A note on splitting solutions in $4+1$ dimensional quadratic gravity

TL;DR

This paper explores anisotropic vacuum solutions in 4+1 dimensional quadratic gravity, demonstrating a stable solution where an initially anisotropic universe evolves into a 3D isotropic space plus an extra dimension, supported by numerical analysis.

Contribution

It introduces a specific anisotropic vacuum solution in 4+1 quadratic gravity and analyzes its stability and basin of attraction.

Findings

The solution is stable for certain coupling constants.

An initially anisotropic universe can evolve into a 3D isotropic space plus an extra dimension.

The basin of attraction covers a significant portion of initial conditions.

Abstract

In the present paper we consider anisotropic cosmological vacuum solutions in (4+1) dimensional general quadratic gravity.
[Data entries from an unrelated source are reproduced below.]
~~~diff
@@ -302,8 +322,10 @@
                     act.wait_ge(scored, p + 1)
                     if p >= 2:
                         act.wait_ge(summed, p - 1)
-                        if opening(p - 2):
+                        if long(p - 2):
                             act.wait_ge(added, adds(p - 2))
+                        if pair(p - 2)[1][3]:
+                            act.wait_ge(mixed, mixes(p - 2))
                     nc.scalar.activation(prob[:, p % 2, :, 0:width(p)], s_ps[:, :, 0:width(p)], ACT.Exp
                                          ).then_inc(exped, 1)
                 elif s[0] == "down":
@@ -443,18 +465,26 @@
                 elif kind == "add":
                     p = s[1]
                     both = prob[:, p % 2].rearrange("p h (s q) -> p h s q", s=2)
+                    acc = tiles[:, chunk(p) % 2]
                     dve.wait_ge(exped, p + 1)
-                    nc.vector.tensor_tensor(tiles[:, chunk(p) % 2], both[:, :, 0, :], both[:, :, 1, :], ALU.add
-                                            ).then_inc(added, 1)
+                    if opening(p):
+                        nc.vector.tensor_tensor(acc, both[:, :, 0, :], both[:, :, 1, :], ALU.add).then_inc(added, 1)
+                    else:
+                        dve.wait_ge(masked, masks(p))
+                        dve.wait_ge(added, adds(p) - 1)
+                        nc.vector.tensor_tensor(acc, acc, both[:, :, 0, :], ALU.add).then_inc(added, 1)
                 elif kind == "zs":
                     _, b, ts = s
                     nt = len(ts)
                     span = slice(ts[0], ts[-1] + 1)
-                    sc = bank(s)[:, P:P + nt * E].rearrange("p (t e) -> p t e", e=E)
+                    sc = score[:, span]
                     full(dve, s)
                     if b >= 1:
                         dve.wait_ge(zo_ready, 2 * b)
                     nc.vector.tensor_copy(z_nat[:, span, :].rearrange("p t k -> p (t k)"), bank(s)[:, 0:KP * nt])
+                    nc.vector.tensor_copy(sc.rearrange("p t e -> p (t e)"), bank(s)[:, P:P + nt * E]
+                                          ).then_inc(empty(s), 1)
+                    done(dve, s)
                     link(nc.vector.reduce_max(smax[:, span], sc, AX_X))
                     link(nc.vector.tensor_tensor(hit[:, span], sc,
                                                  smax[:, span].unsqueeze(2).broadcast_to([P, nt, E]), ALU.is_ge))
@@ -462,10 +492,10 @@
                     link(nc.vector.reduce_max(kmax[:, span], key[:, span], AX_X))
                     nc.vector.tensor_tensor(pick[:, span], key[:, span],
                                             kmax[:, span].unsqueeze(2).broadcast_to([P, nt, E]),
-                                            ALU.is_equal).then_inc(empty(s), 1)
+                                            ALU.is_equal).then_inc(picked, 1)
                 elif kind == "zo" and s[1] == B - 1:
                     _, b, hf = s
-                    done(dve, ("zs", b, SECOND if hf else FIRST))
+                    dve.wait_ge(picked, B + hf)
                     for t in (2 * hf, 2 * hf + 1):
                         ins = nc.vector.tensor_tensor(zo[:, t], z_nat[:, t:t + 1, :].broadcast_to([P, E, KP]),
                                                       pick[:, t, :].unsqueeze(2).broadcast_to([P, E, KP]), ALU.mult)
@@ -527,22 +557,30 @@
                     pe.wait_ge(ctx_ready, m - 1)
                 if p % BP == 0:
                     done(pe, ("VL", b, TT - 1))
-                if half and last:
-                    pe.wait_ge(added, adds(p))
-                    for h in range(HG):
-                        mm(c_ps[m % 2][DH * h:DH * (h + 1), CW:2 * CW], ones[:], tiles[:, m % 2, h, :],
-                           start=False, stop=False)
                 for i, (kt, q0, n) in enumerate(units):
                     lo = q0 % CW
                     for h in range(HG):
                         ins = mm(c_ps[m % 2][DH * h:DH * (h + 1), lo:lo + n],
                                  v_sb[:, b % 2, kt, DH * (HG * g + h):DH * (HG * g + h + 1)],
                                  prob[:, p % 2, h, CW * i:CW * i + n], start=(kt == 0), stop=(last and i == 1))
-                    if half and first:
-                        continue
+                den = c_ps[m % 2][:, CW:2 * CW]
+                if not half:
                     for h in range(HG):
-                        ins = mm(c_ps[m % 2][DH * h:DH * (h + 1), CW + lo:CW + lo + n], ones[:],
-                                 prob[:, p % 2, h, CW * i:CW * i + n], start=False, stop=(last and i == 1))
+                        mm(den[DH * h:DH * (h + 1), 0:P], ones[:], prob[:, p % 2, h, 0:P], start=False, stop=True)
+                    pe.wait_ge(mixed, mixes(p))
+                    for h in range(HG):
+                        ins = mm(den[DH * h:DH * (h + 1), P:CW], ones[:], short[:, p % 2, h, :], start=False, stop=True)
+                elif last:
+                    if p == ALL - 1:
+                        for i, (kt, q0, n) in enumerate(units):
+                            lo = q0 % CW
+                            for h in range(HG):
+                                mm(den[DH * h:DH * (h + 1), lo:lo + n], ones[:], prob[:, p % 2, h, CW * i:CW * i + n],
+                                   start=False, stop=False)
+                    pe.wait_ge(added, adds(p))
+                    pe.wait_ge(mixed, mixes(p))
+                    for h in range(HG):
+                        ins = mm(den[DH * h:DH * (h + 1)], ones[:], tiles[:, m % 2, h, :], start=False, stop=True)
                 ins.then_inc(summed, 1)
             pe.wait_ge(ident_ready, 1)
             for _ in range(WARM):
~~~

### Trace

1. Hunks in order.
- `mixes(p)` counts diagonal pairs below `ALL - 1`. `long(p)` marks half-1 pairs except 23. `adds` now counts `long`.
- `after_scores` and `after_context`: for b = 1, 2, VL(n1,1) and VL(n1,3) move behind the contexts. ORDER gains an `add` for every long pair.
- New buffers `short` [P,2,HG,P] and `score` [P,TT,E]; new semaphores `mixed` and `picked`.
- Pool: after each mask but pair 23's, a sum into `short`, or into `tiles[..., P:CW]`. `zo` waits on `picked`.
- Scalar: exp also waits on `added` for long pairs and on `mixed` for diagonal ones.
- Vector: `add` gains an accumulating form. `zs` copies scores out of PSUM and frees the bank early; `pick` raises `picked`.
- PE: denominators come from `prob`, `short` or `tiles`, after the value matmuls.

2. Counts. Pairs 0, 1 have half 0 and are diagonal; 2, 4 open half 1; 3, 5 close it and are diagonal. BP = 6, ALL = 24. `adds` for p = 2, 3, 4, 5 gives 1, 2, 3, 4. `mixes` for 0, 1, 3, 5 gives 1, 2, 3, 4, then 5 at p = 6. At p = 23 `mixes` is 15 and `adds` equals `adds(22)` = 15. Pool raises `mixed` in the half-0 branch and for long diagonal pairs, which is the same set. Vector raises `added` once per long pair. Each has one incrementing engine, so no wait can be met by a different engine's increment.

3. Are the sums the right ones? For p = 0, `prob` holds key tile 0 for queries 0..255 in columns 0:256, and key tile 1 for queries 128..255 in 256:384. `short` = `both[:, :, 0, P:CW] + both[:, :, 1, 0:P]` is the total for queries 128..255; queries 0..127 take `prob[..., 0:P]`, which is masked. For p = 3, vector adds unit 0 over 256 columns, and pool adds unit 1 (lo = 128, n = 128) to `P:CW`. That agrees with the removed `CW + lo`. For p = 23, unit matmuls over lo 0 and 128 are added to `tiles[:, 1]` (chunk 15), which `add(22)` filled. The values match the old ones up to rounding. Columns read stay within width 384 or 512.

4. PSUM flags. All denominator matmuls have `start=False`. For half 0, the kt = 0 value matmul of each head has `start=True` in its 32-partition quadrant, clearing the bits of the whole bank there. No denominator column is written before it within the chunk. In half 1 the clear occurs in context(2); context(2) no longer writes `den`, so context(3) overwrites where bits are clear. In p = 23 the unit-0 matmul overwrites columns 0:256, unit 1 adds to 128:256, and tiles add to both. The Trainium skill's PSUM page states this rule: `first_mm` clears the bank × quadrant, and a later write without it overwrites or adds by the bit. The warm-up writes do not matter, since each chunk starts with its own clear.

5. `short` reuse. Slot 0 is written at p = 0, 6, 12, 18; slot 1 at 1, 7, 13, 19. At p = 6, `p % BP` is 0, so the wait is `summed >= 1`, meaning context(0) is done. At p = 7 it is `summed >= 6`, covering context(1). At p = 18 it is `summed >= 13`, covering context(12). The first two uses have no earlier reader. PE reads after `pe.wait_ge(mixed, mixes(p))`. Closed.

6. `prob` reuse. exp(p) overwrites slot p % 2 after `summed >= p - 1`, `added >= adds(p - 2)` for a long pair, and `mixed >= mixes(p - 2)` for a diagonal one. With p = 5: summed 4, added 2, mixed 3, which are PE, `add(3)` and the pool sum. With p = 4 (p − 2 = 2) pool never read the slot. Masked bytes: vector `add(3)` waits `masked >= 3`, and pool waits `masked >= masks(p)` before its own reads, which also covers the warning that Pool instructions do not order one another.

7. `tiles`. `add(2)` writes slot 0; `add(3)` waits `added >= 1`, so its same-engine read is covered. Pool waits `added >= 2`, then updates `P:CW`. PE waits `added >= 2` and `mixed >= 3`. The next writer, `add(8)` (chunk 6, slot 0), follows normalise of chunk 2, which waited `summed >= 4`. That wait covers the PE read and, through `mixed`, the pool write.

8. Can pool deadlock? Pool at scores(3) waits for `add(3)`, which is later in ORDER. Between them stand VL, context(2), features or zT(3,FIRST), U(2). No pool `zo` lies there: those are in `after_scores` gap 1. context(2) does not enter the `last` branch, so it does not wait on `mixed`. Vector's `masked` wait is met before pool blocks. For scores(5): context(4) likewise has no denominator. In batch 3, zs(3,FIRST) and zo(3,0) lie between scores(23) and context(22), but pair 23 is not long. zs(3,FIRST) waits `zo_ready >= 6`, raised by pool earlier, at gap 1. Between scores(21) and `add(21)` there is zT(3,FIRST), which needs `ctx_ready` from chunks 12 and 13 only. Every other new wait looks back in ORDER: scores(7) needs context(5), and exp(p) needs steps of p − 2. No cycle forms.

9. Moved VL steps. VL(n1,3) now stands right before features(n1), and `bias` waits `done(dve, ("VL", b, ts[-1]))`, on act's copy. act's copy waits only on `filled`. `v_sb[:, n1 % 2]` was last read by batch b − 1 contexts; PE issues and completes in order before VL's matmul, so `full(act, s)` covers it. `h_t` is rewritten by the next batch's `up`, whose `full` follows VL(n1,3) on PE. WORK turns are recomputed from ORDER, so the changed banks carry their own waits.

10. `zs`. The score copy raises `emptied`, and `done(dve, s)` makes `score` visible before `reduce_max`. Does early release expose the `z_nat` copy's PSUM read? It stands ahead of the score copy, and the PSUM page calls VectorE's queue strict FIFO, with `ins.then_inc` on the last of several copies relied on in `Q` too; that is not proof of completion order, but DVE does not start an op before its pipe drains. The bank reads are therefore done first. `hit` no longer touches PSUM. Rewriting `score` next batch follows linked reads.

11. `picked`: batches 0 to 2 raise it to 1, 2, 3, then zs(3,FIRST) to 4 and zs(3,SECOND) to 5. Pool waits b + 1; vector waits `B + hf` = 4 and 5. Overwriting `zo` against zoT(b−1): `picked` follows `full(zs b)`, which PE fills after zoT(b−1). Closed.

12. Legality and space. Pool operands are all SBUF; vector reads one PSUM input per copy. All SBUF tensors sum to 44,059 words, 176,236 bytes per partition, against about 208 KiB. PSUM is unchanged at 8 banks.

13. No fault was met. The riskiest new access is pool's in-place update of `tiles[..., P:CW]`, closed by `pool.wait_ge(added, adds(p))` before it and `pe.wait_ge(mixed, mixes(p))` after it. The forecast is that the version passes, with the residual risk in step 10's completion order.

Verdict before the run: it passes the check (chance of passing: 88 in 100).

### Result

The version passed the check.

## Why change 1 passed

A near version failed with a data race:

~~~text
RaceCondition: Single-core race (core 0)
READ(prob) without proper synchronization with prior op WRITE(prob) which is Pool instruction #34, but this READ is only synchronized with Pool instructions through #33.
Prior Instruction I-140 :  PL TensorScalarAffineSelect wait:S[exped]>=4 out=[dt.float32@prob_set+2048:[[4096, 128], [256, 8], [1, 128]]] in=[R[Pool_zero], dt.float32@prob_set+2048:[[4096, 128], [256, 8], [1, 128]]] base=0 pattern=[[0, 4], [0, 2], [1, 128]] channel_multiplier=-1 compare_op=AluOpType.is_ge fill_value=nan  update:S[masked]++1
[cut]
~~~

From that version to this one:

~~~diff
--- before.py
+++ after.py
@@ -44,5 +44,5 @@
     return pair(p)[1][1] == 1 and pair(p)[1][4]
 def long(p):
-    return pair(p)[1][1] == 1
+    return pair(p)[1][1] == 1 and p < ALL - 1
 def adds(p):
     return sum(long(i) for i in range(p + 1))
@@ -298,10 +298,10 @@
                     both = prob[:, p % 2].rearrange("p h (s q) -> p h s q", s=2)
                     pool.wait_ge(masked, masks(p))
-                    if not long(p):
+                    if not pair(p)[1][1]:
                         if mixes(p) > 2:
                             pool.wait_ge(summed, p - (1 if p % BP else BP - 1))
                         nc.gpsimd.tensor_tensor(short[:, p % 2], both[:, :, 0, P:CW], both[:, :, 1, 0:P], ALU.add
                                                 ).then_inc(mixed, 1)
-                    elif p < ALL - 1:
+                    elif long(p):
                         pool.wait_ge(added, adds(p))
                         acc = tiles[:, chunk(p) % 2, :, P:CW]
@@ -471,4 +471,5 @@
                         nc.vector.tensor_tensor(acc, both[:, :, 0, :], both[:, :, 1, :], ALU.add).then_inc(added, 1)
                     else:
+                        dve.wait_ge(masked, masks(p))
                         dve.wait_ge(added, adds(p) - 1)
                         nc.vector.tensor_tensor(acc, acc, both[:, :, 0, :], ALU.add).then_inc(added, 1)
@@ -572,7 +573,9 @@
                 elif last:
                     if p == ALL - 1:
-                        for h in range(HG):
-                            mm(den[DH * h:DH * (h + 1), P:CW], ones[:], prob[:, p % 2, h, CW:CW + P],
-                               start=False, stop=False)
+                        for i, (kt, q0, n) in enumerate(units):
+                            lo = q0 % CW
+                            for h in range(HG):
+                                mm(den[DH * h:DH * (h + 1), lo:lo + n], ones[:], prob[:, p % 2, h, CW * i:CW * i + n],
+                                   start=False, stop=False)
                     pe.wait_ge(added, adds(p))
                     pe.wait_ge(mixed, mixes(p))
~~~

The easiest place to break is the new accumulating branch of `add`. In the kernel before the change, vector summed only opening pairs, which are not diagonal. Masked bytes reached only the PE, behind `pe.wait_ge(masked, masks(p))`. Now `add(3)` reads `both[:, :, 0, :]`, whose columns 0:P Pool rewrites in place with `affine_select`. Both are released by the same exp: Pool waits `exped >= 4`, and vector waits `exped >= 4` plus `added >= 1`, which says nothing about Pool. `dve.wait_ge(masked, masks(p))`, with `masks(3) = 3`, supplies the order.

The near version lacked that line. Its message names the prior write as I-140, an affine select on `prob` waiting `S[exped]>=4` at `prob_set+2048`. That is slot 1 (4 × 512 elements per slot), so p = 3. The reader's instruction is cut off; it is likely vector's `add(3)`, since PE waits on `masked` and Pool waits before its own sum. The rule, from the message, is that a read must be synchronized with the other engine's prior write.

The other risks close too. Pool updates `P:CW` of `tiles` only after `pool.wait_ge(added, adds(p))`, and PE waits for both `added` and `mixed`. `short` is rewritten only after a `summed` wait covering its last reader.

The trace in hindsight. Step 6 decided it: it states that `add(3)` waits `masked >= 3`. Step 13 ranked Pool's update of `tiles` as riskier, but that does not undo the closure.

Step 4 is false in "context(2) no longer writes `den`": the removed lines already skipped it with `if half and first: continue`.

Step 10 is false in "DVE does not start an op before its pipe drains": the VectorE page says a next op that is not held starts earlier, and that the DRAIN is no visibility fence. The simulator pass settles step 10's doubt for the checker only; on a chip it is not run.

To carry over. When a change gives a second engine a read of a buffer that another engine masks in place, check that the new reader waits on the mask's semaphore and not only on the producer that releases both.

In particular, we present a solution with 3 equal and 1 different Hubble parameters, and study its stability. We show that for a certain range of coupling constants this solution is stable. This means that initially totally anisotropic 4-dim Universe can evolve naturally to a product of 3-dim isotropic subspace and 1-dim space. By numerical integration of equations of motion we construct bassin of attraction of this solution which covers part of the initial conditions space with non-zero measure.